И, дѣйствительно, онъ писалъ по этому поводу г-жѣ N.: «Боюсь я этихъ проклятыхъ бабъ: очень онѣ ехидны, плутоваты, очень бабы и безконечно опытны только въ одномъ ехидствѣ, плутоватости, подвохахъ, пронырствахъ и всякихъ ядовитыхъ каракуляхъ, вращающихся около амура, и только амура, въ которомъ къ тому же никто изъ нихъ ничего не смыслитъ и внѣ котораго, однако, для нихъ нѣтъ ровно ничего святого и даже любопытнаго. Чортъ ихъ знаетъ, что это за порода! Когда я былъ у васъ и прорицалъ въ пьяномъ видѣ о литературѣ и о дамахъ, которыхъ надо удержать въ предѣлахъ серьезнаго интереса, — я не могъ думать, чтобы онѣ были такія ехидныя… И вотъ я прошу васъ: будьте мудры, яко змія! Пожалуйста!
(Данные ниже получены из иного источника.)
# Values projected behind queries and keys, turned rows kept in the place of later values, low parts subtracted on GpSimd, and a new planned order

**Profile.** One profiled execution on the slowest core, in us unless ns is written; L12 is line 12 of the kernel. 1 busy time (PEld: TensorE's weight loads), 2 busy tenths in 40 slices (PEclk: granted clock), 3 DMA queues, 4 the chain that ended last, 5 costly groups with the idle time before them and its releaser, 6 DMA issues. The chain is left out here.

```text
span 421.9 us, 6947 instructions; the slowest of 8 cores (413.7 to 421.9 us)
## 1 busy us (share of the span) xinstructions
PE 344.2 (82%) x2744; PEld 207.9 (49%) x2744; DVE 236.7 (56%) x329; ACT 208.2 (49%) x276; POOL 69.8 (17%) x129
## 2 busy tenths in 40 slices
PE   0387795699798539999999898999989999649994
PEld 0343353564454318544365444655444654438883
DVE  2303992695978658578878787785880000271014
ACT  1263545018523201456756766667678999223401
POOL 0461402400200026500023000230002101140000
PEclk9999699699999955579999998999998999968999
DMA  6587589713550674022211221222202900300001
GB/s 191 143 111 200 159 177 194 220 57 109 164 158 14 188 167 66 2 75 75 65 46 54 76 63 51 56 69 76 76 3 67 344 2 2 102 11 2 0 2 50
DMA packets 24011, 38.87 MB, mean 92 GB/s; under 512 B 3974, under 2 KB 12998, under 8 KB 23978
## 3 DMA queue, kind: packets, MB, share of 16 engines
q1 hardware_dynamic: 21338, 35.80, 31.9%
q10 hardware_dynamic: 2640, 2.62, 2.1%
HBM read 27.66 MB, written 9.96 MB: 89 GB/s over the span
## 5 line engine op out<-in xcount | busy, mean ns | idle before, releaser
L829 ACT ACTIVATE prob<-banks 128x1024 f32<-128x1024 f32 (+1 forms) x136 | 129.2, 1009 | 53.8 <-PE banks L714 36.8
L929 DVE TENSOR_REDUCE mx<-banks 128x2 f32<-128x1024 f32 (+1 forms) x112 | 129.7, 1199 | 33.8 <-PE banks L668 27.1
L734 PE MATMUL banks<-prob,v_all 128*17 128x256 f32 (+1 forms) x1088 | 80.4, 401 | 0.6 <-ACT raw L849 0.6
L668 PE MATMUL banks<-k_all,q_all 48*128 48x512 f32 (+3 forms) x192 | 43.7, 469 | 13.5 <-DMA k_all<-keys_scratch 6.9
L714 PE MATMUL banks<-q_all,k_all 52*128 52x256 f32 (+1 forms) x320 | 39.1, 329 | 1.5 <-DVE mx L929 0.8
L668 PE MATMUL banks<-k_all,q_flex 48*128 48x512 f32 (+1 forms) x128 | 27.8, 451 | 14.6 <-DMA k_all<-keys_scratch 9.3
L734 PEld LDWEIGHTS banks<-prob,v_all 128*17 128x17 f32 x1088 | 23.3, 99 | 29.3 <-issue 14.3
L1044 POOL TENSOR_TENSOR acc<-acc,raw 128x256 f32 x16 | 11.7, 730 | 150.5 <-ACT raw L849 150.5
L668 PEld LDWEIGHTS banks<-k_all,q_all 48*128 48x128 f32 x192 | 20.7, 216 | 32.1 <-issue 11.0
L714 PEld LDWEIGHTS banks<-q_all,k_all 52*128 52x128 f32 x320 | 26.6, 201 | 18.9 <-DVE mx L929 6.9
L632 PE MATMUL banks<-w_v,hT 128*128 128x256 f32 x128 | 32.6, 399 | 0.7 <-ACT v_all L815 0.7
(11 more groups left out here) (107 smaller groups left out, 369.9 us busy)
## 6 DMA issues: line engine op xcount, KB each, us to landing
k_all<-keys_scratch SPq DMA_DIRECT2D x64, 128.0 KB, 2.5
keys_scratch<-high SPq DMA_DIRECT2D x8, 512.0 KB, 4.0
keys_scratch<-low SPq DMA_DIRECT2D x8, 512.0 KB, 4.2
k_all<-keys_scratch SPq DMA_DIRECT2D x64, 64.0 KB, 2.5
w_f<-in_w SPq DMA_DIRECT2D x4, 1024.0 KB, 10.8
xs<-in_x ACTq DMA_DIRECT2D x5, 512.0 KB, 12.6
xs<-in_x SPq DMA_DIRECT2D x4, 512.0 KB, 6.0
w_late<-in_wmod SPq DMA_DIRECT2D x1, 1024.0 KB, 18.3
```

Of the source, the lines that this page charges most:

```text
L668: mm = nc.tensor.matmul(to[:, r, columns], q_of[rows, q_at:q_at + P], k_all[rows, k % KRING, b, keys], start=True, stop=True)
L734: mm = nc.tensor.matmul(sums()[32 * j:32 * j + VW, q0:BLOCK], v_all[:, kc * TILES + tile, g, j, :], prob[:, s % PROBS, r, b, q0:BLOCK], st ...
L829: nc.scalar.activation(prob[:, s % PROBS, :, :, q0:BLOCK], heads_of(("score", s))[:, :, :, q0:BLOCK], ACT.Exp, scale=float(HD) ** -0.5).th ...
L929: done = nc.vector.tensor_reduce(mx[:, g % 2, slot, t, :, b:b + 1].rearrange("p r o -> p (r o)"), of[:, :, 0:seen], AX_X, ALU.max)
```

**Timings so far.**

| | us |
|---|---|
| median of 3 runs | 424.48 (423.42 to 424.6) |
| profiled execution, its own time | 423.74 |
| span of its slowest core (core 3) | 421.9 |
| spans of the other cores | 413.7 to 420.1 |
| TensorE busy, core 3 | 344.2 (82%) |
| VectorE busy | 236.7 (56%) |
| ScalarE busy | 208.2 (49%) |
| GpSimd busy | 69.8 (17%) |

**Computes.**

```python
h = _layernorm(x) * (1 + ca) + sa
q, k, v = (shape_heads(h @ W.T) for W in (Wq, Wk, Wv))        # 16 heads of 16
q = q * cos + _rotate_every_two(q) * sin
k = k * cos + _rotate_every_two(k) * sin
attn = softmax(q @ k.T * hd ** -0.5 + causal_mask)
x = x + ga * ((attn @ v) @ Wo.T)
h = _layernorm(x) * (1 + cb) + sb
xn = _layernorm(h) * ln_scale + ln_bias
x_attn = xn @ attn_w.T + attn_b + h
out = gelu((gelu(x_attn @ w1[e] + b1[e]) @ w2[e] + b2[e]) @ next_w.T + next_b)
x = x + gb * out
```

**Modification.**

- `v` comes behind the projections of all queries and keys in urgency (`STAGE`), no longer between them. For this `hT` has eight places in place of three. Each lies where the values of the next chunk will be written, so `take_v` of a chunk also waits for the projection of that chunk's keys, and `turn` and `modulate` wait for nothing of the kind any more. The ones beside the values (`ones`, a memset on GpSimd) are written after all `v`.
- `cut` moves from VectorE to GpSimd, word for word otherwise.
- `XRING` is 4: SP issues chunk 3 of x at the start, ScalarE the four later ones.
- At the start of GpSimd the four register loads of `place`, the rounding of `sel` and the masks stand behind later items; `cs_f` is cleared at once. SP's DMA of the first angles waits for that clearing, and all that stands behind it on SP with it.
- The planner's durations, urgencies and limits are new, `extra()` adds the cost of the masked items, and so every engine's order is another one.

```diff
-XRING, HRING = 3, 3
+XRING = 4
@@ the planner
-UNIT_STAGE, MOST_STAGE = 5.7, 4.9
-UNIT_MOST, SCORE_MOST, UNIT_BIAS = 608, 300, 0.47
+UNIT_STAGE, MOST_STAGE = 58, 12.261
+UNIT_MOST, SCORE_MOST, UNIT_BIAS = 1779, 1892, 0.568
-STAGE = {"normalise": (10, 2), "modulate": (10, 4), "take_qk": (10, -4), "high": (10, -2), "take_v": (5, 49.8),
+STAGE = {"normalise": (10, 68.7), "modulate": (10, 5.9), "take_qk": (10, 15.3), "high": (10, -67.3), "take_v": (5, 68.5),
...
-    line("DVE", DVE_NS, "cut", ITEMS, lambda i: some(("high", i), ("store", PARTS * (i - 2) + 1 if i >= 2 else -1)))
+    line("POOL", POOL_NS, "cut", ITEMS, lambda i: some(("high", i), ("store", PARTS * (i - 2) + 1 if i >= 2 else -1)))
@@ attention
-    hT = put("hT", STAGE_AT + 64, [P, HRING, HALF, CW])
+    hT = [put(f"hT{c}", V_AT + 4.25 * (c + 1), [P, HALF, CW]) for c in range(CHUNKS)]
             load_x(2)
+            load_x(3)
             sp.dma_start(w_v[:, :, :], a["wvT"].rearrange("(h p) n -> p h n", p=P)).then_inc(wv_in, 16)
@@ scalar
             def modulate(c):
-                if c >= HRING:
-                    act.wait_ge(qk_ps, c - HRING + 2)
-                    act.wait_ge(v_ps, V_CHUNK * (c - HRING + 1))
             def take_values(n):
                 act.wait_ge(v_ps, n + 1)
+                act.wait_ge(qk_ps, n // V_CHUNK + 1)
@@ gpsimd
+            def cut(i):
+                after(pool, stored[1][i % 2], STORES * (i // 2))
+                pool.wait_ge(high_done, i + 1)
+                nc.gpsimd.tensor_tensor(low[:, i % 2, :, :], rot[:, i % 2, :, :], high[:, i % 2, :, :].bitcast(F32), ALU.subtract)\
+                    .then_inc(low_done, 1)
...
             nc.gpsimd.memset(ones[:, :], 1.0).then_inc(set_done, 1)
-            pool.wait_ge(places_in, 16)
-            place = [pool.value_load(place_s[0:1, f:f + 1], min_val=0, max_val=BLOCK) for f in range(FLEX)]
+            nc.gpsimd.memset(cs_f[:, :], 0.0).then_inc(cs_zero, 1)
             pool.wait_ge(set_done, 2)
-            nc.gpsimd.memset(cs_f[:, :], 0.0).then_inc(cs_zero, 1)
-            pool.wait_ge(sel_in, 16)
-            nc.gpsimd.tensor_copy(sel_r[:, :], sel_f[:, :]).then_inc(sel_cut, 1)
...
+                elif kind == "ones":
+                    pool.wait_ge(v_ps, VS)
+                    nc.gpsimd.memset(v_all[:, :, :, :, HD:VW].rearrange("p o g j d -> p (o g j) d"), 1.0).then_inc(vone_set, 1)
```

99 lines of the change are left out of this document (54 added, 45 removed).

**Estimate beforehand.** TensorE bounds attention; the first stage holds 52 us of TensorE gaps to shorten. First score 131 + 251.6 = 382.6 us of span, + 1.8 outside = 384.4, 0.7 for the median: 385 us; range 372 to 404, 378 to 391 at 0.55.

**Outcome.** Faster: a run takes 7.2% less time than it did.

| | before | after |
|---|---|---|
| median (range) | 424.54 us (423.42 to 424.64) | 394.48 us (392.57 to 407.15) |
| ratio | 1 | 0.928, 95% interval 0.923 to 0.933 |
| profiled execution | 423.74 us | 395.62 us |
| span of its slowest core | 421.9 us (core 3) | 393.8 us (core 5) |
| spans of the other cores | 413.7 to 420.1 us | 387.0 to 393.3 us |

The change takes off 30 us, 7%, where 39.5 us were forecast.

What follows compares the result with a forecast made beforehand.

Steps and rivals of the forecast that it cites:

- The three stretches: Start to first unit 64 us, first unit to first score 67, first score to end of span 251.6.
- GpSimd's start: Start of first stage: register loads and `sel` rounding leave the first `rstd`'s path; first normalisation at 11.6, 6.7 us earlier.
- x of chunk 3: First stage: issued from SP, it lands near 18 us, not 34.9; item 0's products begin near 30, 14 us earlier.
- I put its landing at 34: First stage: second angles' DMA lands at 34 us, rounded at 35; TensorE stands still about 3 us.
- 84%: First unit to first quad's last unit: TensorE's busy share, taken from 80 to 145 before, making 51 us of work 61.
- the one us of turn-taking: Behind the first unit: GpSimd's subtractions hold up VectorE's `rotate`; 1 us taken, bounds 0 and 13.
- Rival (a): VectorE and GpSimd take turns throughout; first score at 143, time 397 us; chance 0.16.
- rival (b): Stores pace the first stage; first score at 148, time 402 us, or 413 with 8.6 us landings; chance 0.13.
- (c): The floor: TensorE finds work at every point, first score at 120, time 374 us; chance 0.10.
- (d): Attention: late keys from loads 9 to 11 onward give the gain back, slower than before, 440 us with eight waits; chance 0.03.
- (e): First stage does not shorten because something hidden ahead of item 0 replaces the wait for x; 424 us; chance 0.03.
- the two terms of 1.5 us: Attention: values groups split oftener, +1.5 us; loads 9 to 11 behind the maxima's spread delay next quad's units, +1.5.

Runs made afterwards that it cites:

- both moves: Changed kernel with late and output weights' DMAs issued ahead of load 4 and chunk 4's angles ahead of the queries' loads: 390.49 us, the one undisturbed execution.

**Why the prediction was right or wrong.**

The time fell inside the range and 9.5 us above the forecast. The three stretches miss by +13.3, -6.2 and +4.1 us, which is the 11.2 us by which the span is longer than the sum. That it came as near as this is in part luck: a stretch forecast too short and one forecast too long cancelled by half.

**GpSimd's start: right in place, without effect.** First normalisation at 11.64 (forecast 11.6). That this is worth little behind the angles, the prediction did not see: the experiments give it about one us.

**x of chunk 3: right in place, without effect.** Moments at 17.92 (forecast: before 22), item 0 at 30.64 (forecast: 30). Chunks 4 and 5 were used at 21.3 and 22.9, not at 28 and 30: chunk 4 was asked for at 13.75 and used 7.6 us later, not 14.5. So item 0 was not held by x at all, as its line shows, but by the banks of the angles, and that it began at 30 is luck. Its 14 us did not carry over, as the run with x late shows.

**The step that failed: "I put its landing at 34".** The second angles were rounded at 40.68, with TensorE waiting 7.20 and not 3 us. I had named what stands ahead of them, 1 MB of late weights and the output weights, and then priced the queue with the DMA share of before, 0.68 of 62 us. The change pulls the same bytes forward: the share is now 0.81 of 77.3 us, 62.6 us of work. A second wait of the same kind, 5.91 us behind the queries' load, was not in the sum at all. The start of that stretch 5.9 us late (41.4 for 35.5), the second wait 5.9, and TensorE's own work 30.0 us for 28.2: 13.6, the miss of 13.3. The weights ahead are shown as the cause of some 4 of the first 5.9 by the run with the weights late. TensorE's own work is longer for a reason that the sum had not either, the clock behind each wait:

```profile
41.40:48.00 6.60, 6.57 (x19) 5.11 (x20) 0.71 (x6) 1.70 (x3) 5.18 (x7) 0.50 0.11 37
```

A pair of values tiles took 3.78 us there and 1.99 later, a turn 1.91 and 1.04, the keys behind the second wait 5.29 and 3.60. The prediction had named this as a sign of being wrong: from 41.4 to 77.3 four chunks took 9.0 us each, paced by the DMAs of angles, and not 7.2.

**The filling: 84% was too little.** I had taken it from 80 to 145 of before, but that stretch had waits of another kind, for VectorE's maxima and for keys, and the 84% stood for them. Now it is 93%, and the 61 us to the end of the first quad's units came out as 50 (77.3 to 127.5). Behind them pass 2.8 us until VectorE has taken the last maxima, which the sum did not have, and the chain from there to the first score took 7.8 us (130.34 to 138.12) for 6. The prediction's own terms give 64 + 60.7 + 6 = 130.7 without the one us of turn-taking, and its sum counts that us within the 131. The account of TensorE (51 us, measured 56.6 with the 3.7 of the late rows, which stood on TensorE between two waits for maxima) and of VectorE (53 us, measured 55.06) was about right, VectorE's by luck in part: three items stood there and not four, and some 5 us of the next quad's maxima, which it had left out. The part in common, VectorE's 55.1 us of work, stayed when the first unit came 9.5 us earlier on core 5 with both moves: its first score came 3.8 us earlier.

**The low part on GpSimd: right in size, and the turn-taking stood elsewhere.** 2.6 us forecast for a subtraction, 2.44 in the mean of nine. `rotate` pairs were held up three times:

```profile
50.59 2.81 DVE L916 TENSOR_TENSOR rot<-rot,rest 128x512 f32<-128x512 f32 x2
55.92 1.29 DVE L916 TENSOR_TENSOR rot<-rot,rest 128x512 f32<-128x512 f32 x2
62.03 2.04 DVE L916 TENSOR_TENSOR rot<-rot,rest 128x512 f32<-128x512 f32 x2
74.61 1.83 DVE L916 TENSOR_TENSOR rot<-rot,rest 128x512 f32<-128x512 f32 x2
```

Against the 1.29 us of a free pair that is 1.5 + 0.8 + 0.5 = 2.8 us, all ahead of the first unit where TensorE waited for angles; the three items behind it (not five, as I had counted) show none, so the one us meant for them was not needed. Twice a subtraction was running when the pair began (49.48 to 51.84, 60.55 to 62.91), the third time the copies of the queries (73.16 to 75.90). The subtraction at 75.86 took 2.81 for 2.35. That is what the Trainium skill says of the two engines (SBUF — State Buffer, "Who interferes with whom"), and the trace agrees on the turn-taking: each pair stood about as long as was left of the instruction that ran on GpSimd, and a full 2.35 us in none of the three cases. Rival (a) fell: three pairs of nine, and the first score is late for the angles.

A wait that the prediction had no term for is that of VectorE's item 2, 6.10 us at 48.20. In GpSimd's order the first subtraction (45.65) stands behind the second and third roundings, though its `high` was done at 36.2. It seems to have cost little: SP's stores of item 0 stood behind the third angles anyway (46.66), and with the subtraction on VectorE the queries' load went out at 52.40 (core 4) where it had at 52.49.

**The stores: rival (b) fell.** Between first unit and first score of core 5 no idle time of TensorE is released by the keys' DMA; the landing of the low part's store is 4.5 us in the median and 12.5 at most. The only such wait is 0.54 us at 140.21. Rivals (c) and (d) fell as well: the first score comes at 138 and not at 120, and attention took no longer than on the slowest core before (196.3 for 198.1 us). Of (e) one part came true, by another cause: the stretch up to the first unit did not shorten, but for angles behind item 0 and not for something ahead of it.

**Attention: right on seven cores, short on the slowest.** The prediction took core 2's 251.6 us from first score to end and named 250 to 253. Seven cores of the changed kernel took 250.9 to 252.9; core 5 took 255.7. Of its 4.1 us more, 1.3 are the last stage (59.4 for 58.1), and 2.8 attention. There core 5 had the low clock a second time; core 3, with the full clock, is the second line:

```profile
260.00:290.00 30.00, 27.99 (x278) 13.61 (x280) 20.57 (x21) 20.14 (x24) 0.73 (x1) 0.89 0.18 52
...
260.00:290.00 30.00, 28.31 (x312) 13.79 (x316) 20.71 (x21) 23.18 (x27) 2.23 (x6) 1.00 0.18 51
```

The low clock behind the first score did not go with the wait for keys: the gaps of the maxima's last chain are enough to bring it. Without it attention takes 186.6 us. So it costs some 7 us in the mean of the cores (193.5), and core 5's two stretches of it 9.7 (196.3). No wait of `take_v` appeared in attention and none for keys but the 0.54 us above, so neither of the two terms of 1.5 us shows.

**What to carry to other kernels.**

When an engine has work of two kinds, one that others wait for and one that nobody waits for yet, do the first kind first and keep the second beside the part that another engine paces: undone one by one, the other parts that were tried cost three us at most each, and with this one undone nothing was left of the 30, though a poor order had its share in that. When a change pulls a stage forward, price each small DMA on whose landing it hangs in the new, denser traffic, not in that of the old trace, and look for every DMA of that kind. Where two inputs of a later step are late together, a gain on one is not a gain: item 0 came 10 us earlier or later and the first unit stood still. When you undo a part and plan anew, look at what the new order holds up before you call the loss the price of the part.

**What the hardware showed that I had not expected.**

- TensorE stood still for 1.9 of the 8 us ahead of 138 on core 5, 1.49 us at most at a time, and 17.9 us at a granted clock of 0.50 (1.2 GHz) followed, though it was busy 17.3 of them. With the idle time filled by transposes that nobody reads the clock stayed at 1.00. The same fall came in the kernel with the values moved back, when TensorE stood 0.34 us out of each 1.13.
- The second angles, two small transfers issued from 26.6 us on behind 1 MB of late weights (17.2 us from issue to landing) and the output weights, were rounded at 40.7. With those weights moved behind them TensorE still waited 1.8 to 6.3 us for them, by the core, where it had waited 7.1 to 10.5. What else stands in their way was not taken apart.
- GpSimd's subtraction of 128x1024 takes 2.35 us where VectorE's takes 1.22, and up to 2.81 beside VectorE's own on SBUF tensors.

Вы, пожалуйста, работайте, пишите, но какъ только которая-нибудь изъ этихъ кривулекъ пикнетъ что нибудь насчетъ некасающаго или насчетъ того, что сулитъ въ будущемъ очертанія интриги, — прямо бейте ихъ по рылу, такъ, чтобы юбки зазвенѣли и засверкали въ небесахъ…»

Милый Глѣбъ Ивановичъ! Какъ хорошо звучали въ его устахъ подобныя не вполнѣ свѣтскія выраженія, даже когда онъ обращался съ ними къ дамамъ. Правда, онъ хорошо зналъ, кому можно и кому нельзя такъ писать, кто способенъ и кто не способенъ оцѣнить искренность чувства, облеченнаго въ такую оригинальную форму. Какъ ни странно можетъ это показаться, но подобныя выраженія были, по своему значенію, драгоцѣннымъ бисеромъ, который онъ сыпалъ только передъ особенно близкими и дорогими ему людьми… 4

Надо замѣтить, что если я вовсе не придалъ значенія тому литературному эпизоду, по поводу котораго Успенскій такъ взволновано убѣждалъ меня не огорчаться, то и дамы, отъ которыхъ; онъ предостерегалъ г-жу N, отнюдь не были для нея опасны. Но преувеличеніе опасностей было одною изъ особенностей Глѣба Ивановича, и если стереть въ только что приведенныхъ письмахъ слѣды этой его личной особенности, то что же удивительнаго въ томъ, что человѣкъ волнуется изъ-за другихъ людей? Это элементарно. Да, но Успенскому были близки не только семья и пріятели. Ему поистинѣ ничто человѣческое не было чуждо.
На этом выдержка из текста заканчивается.